Learned Database Systems: AI-Driven Query Optimization, Learned Indexes, and Cardinality Estimation

## TL;DR
Learned database systems replace decades of hand-tuned heuristics in databases with machine learning models. From learned indexes that replace B-trees with tiny neural networks to learned query optimizers that beat expert-designed cost models, AI is challenging the assumption that classical data structures and algorithms are always optimal for specific data distributions.

## Core Explanation
The insight driving learned databases: classical data structures (B-trees, hash tables, Bloom filters) are general-purpose -- they make no assumptions about data distribution. But real data has structure: employee IDs are sequential, timestamps increase monotonically, and certain values are far more common than others. Learned components exploit this: (1) Learned index: instead of B-tree log(N) search through internal nodes, train a small neural network that maps key -> approximate position. Given key k, model predicts position f(k); correct within error bounds; binary search in error range. The CDF (Cumulative Distribution Function) model: P(X <= k) * N approximates index position; (2) Learned cardinality estimation: given query "age > 30 AND city = Boston", estimate how many rows match. Traditional: histograms + independence assumption (wrong for correlated attributes). Learned: deep sets or GNNs model joint distribution from query workload; (3) Learned query optimizer: replace cost model with neural network predicting query latency; learned join ordering beats genetic algorithm heuristics.

## Detailed Analysis
RMI (Recursive Model Index): hierarchy of simple models. Stage 1 model: broad positioning; Stage 2: refinement. Bottom-level models predict exact positions. 3x faster than B-tree for read-only, 100x less memory. PGM-Index: provides worst-case error bounds and supports inserts. Cardinality estimation: MSCN (Multi-Set Convolutional Network) represents query predicates as sets, preserving permutation invariance.
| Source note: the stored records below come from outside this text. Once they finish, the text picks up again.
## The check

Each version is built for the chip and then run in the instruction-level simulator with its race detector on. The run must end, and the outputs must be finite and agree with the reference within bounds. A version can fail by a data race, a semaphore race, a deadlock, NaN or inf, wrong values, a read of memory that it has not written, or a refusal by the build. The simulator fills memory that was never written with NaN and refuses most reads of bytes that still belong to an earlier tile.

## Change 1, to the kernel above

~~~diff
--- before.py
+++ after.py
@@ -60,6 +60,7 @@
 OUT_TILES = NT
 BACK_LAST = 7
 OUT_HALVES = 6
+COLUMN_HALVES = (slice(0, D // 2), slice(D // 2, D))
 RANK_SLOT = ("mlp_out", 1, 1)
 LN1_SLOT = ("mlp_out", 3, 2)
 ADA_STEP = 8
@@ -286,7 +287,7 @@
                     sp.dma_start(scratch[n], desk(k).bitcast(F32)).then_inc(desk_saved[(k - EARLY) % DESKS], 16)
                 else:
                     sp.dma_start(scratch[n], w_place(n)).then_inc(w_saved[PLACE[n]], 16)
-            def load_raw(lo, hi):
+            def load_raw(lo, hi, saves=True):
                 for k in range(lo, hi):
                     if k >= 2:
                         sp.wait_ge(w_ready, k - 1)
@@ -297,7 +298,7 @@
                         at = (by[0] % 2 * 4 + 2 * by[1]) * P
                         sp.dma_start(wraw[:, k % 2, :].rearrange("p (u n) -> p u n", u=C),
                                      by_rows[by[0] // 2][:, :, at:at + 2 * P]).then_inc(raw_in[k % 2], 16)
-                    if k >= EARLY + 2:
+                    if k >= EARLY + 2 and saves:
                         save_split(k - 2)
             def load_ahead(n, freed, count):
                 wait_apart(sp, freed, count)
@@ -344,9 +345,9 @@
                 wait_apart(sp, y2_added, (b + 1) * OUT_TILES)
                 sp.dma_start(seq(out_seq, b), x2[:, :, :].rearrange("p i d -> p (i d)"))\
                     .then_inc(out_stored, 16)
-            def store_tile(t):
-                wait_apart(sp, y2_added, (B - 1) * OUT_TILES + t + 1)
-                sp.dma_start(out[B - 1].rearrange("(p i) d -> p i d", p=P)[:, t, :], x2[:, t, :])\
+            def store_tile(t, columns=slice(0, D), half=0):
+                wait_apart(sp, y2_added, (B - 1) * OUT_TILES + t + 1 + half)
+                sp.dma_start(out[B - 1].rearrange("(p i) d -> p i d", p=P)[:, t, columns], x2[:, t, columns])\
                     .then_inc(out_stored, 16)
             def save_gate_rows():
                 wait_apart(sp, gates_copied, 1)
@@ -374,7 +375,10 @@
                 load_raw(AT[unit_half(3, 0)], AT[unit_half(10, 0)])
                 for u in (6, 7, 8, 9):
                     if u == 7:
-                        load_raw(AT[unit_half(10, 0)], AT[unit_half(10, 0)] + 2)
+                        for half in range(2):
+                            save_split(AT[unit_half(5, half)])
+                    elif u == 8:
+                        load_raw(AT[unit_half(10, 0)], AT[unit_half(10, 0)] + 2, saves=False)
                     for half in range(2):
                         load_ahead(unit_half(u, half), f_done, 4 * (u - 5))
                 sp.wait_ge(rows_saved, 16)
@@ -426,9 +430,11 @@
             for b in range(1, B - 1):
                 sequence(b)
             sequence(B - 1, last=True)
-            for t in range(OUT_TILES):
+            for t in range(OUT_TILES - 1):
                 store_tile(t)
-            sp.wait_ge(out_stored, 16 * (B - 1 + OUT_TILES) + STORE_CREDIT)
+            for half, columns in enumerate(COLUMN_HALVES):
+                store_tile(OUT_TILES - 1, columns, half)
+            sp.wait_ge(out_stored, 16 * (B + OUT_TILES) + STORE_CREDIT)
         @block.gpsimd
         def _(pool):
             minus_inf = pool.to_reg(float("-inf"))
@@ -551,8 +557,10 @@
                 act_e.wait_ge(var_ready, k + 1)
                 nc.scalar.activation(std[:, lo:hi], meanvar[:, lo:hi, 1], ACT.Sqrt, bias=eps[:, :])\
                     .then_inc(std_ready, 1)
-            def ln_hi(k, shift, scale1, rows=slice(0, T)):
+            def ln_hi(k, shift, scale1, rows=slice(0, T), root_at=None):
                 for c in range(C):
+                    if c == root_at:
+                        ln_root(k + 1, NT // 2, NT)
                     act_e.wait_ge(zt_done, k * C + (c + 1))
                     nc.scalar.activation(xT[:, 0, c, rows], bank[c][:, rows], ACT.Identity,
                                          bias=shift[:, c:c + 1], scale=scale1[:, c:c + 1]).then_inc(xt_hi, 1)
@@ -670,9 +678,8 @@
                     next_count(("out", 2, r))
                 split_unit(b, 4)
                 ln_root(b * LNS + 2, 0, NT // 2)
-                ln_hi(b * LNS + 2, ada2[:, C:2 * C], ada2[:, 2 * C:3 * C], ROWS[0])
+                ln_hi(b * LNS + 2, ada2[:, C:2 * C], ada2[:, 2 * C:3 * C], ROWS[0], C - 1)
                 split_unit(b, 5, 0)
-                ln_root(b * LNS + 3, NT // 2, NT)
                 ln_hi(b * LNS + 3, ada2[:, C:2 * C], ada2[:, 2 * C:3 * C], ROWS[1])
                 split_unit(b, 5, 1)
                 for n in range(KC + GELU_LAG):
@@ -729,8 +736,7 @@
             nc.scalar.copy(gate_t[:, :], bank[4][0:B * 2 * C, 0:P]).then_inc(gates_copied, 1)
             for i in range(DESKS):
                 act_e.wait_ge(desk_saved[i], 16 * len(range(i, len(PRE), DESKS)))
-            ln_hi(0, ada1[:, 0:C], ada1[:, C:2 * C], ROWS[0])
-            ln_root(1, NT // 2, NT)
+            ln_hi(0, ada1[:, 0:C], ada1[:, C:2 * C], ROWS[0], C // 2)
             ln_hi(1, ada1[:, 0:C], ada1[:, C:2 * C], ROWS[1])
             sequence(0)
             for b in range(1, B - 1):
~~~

NeuroCard uses autoregressive models (NARU) over single-table sample, extending to multi-table via joins. Q-error < 3x vs. >100x for PostgreSQL. Learned query optimizers: Bao (Marcus et al., SIGMOD 2021) -- uses Thompson sampling bandit to select among existing optimizer-generated plans; learns per-query which PostgreSQL optimizer hint works best. Neo (Marcus et al., VLDB 2019) -- fully learned query optimizer using DNN for cost estimation + value iteration for plan search. Springer 2025 survey: the "last mile" challenge -- learned components work in research prototypes, integration into production DBMS (PostgreSQL, MySQL, Oracle) requires solving concurrency, crash recovery, and ACID compatibility. Recent progress: PostgreSQL hooks for learned cardinality; DuckDB's extensible optimizer enabling ML integration.